We are not aware of other studies comparing IVF-MNC with IUI-COH. We might have overestimated the costs for IVF-MNC as we used the same prices for the intervention as for IVF-SET, while oocyte retrieval, and the laboratory phase are less laborious when there is only one oocyte. The only available cost-effectiveness evaluation of three to six cycles of IVF-MNC compared with one cycle of IVF-SET was performed in couples with an indication for IVF and found that IVF-MNC was not cost-effective, even after correcting for less labour intensive IVF-MNC (Groen et al., 2013).

Another reason why IVF-MNC was considered a more cost-effective form of IVF in the past was because multiple pregnancy rates and OHSS rates were reduced compared with regular IVF. However, in our trial, multiple pregnancy rates were comparable for all interventions and OHSS was so rare that we expected its effects on the cost-effectiveness to be negligible. Thus, we cannot find evidence to support these alleged advantages of IVF-MNC. Although we did not explicitly investigate burdensomeness of treatments, IVF-MNC did result in more cancellations and as we found that IUI-COH is dominant over IVF-MNC, we feel there is no evidence to support offering IVF-MNC to couples with unexplained or mild male subfertility as a first-line treatment. When considering second-line treatments, IVF-SET has the vital advantage of cryo embryos with increasing success rates that are now larger than those for fresh embryos (Wong et al., 2014). Thus, also from this perspective IVF-MNC loses much of its former appeal.

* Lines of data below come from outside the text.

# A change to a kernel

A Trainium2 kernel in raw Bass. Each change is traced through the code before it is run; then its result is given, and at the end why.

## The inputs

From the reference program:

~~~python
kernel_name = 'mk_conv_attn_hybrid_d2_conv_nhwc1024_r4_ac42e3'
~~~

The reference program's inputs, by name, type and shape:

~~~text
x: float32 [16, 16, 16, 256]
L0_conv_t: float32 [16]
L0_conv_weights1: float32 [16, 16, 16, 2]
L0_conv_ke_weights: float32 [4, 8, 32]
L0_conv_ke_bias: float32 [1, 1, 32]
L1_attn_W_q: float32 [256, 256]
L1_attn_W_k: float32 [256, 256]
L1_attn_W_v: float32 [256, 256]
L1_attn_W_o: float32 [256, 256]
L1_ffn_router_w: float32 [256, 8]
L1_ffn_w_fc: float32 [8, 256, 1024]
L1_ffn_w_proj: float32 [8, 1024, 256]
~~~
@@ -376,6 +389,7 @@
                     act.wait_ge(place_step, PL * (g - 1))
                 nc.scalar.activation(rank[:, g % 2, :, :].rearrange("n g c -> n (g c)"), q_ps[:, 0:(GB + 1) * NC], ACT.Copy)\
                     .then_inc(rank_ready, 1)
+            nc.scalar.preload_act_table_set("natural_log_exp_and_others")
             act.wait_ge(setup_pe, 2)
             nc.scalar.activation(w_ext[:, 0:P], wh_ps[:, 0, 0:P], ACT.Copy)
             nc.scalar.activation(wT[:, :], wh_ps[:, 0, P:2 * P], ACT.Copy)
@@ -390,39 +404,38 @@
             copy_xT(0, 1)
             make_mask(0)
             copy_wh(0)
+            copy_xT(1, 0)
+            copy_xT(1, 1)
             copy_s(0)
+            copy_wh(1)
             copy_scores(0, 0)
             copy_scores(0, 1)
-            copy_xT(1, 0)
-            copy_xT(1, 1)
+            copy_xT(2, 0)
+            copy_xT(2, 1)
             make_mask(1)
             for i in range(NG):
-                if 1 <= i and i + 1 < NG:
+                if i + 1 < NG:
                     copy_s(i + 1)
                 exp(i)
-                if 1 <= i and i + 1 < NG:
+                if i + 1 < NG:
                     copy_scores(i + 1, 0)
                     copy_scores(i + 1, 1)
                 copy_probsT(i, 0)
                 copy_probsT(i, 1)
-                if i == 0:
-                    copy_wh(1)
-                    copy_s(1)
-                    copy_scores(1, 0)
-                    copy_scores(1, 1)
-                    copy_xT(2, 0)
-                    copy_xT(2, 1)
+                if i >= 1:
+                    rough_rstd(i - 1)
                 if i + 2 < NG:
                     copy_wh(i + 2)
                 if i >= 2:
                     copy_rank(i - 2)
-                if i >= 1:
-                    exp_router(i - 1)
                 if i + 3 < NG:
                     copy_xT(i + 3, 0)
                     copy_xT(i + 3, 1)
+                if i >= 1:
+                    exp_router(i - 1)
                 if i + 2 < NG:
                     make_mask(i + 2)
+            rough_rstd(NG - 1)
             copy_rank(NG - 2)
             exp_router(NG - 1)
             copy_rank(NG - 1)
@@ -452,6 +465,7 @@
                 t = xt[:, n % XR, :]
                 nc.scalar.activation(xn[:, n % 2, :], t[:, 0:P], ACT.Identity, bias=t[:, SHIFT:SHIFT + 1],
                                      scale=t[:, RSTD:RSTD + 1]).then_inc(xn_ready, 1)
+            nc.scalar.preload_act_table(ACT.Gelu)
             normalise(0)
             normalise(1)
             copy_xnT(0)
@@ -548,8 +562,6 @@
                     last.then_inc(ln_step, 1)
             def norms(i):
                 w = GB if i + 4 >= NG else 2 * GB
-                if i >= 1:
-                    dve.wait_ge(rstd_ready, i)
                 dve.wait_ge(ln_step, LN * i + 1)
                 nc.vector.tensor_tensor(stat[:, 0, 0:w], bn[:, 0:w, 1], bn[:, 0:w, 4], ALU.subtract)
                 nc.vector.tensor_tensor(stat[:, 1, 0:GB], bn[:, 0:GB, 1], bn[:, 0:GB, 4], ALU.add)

To decide whether IVF-SET is more cost-effective than IUI-COH, the monetary value that society is willing to pay for increasing pregnancy rates is crucial. The problem is that this willingness-to-pay for a new life, which is a biological and fundamental need for couples with a child wish, is difficult to assess and so far remains a conundrum. A contingent valuation survey was performed in the nineties in the United States where among 150 couples of child-bearing age the willingness to pay was 180 000 US dollars for a 10% chance of having a child through IVF (Neumann and Johannesson, 1994). No other estimates of the willingness to pay for a live birth have been reported since, and it is quite plausible that this varies for different countries and societies. In an attempt to attach a monetary value for a live birth, the NICE guidelines have chosen quality adjusted life years (QALY's) in their economic evaluation of artificial reproductive techniques. This poses a challenge as QALY's typically express health gains in living patients, while reproduction deals with the health of individuals that have not yet been conceived (Chambers et al., 2013).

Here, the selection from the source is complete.